Work order:
Below are some records; copy each line in them that contains "takes".

##### The data #####

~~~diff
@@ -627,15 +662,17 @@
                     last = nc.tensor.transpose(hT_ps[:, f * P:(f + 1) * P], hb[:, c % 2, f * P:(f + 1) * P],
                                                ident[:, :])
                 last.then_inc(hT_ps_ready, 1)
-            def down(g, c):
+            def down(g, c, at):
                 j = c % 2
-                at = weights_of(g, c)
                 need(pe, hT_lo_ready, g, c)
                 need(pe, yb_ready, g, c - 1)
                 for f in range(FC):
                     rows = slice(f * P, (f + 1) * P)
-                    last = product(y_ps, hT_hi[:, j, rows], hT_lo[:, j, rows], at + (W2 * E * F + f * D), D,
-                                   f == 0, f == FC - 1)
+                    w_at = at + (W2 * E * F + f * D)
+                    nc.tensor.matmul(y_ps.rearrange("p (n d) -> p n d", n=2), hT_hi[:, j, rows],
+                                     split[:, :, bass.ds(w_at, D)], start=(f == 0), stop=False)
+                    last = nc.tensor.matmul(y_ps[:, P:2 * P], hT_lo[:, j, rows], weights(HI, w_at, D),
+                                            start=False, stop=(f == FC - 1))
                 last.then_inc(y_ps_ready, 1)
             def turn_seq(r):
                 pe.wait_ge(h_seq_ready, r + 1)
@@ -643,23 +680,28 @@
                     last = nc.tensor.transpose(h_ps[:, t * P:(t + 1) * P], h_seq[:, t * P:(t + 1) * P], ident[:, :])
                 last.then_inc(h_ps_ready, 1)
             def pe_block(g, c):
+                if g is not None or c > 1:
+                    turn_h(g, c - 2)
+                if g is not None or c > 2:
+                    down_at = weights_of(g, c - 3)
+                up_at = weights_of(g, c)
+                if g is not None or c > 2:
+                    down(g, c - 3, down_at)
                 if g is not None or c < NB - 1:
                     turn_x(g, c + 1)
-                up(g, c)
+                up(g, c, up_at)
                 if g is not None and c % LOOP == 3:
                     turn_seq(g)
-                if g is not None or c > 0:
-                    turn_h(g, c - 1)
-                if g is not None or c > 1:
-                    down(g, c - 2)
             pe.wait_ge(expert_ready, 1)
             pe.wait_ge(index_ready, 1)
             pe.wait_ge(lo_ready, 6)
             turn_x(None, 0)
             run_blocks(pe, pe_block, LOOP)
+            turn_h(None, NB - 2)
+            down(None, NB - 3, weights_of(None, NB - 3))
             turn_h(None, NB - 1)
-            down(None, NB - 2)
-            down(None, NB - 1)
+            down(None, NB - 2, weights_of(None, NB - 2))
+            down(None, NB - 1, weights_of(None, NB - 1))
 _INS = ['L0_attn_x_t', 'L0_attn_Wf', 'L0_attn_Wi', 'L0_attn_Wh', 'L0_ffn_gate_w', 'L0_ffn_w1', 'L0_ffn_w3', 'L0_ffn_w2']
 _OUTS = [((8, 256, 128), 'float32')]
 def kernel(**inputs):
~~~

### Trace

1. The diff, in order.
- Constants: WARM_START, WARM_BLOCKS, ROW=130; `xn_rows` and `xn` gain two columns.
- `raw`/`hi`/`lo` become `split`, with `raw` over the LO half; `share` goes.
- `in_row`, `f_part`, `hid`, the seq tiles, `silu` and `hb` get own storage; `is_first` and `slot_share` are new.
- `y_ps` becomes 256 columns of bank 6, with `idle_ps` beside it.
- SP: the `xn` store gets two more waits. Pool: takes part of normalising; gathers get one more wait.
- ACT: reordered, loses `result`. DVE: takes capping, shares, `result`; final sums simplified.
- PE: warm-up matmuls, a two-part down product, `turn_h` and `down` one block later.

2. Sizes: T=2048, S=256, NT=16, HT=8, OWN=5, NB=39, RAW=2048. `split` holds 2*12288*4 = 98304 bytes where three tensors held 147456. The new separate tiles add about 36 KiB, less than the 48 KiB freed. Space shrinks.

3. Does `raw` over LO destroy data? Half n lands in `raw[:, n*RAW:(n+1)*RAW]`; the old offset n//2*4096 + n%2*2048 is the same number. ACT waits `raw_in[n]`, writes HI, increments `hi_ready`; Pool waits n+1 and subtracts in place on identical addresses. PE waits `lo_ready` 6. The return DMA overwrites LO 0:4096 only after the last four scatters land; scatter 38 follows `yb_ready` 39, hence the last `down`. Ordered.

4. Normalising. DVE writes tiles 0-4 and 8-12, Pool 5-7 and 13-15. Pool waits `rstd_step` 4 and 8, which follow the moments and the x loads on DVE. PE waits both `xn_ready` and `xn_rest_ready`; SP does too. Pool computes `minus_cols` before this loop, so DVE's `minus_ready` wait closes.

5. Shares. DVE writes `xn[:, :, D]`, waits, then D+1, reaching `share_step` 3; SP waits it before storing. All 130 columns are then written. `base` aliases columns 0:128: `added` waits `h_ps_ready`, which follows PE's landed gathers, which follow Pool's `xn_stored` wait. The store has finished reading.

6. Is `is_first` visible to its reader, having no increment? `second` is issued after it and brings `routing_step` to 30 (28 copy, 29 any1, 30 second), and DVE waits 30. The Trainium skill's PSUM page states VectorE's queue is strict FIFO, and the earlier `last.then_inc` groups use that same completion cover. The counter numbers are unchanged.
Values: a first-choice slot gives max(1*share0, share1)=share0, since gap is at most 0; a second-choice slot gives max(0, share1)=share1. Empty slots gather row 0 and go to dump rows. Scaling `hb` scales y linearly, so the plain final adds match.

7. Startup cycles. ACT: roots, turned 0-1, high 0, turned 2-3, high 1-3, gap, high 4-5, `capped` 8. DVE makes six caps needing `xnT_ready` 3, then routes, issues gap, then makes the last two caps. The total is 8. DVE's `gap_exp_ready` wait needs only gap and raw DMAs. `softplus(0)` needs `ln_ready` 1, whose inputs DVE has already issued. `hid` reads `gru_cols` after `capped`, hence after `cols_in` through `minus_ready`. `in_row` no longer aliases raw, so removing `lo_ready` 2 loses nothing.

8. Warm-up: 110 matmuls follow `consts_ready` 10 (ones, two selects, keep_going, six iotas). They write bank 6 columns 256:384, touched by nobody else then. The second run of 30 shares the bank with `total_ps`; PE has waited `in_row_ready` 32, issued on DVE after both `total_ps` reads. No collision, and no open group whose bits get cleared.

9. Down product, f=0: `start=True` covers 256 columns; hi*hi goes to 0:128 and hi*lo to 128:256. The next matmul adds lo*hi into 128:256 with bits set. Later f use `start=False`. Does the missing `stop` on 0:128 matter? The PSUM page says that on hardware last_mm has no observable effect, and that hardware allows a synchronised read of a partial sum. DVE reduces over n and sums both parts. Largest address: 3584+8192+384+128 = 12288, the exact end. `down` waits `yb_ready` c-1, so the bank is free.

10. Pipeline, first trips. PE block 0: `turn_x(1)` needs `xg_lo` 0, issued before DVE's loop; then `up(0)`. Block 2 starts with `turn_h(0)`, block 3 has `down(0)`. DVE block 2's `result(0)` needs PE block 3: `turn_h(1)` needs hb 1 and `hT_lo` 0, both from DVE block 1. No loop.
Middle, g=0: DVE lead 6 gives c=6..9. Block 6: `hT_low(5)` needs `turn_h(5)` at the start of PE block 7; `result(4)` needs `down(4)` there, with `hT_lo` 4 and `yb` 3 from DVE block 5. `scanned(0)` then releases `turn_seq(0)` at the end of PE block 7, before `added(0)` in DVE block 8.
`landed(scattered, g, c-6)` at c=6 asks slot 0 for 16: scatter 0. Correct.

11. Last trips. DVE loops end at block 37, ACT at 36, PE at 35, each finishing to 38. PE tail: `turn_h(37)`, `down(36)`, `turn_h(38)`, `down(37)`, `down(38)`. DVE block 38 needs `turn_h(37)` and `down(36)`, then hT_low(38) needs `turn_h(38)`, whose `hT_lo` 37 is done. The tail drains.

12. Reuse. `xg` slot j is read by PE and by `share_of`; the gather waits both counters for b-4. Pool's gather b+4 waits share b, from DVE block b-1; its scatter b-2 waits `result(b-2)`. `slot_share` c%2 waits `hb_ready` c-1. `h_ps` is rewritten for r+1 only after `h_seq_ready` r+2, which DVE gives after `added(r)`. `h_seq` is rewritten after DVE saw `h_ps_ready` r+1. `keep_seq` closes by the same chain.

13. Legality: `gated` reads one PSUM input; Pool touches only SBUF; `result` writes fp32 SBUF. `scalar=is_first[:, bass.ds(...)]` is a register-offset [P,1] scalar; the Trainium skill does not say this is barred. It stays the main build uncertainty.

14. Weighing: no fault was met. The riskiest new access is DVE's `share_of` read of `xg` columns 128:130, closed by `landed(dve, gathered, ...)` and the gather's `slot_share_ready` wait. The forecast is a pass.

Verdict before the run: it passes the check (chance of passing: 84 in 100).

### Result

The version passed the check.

#####
##### The data #####

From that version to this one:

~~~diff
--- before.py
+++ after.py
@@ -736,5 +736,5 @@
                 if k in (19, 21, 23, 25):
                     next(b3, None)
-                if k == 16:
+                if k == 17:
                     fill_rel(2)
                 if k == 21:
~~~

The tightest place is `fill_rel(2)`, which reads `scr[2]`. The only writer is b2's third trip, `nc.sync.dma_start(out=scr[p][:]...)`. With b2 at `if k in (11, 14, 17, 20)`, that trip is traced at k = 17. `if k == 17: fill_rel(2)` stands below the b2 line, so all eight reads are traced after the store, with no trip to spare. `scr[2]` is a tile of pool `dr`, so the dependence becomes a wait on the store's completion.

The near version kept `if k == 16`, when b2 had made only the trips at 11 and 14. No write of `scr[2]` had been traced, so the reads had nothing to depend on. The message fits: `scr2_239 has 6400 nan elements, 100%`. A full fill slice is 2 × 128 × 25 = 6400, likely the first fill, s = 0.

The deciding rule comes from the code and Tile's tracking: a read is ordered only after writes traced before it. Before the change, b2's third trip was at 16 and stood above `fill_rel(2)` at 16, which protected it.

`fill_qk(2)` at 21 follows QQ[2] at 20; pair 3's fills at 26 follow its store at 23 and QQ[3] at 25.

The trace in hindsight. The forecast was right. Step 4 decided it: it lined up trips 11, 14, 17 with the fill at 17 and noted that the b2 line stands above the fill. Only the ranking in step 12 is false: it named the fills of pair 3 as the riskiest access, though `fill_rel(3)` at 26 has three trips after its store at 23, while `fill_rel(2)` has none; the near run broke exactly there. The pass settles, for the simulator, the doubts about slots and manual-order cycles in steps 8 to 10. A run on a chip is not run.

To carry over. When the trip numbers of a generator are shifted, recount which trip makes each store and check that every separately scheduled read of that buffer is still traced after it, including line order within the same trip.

#####

Answer:
- SP: the `xn` store gets two more waits. Pool: takes part of normalising; gathers get one more wait.
- ACT: reordered, loses `result`. DVE: takes capping, shares, `result`; final sums simplified.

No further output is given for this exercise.